Pub Date: April 1st, 1998
Publisher: Viking

Good thing Blanche White's housekeeping stint for right-wing gubernatorial hopeful Allister Brindle (a would-be politician who doesn't know anything about the Massachusetts electorate) is only temporary. Blanche, not one to suffer fools gladly, has already stuck her sharp elbow into visiting Rev. Maurice Samuelson's rib after hearing his perfidious promise to deliver the Uncle Toms and Aunt Jemimas in his flock to Brindle, and she's connived with Ray-Ray Brown, the unwelcome son of the Brindles' regular housekeeper, to keep quiet about a menacing note he's delivered to Brindle. But Blanche's position in the household is still more secure than that of Felicia Brindle's sculpted personal trainer, Saxe Winton, or of Ray-Ray himself.
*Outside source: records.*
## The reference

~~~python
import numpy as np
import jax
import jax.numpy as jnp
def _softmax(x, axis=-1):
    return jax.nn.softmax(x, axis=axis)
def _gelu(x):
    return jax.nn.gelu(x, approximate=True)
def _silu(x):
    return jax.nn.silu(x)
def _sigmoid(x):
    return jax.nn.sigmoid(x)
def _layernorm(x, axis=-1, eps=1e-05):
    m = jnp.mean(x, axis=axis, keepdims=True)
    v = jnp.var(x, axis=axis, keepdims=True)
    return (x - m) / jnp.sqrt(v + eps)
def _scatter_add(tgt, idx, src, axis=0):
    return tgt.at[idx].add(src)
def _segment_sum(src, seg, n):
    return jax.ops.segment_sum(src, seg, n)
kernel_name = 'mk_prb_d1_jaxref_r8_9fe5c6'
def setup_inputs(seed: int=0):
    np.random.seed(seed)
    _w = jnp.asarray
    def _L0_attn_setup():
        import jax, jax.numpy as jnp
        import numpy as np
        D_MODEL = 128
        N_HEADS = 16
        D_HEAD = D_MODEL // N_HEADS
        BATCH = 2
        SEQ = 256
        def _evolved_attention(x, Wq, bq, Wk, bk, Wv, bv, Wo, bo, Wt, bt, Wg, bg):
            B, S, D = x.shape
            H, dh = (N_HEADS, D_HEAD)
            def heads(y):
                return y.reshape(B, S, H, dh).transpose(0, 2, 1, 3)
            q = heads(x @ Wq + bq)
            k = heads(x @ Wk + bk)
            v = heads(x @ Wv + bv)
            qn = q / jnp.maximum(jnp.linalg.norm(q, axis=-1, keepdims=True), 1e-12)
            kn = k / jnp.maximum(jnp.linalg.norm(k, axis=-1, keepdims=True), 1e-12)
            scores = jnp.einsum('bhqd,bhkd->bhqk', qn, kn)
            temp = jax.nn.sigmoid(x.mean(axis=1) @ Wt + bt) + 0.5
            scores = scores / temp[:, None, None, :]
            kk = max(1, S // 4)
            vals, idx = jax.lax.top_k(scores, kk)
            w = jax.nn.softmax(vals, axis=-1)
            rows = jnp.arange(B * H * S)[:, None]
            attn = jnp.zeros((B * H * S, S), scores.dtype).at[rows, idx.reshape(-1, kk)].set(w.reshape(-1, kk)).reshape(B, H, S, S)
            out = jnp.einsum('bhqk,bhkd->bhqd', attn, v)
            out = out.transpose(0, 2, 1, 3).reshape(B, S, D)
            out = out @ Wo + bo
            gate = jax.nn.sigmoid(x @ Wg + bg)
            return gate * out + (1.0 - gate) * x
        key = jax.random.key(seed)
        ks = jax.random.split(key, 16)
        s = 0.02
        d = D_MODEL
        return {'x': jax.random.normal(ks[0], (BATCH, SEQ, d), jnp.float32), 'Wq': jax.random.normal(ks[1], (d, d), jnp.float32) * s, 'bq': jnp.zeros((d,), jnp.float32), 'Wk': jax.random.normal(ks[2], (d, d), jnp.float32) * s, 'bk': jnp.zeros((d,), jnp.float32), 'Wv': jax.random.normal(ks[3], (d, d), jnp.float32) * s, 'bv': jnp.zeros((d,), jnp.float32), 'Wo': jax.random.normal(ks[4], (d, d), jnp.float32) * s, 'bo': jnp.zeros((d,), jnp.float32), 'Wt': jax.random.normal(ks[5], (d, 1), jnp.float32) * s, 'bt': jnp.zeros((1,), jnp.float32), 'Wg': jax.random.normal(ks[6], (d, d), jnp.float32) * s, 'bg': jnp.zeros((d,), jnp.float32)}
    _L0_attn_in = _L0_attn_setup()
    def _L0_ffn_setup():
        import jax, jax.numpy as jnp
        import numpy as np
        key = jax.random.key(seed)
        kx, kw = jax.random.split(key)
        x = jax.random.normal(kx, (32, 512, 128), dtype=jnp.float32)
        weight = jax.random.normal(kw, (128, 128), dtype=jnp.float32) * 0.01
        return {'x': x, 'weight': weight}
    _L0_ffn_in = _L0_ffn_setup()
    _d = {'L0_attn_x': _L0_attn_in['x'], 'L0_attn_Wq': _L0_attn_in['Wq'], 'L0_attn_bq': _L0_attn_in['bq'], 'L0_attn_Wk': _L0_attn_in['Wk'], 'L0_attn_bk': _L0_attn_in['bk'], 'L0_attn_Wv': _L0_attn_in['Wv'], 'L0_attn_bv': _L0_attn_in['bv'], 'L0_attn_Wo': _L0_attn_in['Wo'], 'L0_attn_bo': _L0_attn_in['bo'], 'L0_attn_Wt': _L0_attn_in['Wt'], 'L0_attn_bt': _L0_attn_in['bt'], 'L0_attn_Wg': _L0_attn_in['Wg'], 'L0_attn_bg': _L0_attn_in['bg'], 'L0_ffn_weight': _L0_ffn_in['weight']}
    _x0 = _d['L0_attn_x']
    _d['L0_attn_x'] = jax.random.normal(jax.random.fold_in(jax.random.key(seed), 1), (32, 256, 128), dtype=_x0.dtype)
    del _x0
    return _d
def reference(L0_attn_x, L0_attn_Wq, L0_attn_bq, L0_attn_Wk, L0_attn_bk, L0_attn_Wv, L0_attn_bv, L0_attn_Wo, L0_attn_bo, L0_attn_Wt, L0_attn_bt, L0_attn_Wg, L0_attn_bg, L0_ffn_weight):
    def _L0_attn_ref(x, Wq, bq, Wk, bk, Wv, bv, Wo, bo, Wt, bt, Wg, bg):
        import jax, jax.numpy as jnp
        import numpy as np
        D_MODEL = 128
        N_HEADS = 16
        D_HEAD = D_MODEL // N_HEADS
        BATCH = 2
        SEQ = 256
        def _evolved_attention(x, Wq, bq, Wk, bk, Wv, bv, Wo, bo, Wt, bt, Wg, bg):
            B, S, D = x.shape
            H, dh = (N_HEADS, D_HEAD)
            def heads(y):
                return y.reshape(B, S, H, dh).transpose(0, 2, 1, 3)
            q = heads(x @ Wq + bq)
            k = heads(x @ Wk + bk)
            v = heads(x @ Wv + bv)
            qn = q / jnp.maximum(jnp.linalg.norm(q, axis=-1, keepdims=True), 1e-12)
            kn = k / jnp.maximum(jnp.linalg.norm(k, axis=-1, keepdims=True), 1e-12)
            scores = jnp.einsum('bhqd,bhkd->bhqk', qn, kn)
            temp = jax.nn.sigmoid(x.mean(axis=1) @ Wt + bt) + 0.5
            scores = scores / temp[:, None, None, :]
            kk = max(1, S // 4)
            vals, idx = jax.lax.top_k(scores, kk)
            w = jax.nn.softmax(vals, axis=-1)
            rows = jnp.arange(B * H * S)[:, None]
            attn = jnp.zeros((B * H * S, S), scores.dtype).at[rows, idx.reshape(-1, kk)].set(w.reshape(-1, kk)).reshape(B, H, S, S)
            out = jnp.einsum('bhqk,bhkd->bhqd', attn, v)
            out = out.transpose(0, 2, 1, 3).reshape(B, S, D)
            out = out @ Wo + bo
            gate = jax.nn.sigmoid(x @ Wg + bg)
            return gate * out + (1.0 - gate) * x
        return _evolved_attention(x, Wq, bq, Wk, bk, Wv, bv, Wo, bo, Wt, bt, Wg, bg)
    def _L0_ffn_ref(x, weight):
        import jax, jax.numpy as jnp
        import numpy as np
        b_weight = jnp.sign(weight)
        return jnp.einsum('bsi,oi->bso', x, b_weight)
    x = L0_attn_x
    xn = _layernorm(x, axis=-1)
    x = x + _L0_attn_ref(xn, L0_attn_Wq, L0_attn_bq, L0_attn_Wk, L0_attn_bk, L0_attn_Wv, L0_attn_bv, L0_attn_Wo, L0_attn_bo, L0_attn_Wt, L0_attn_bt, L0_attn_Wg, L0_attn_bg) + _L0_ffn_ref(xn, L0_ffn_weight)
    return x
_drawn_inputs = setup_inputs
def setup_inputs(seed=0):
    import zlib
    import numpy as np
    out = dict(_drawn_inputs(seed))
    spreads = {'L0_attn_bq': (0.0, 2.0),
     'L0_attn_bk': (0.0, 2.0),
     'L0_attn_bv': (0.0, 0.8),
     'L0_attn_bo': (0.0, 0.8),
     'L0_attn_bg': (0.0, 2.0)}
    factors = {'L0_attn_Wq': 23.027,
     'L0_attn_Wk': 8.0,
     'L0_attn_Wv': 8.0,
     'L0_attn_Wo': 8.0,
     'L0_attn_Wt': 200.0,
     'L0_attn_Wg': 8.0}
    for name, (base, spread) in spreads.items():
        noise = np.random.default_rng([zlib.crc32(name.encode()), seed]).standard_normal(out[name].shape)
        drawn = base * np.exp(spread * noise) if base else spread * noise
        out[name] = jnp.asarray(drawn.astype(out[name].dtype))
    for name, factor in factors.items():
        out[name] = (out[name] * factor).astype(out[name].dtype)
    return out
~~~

Both of them are murdered, with more corpses still in the offing, as Brindle and his cohorts work themselves into a frenzy over a compromising videotape unlikely to endear him to the conservative voters he's counting on. It's a case that plays beautifully to the strengths Blanche showed in her first two novels (Blanche Among the Talented Tenth, 1994, etc.): poking around, getting underfoot, and displaying maximum attitude as she solves the tiny mystery en route to sticking it to the Man. The title says it all.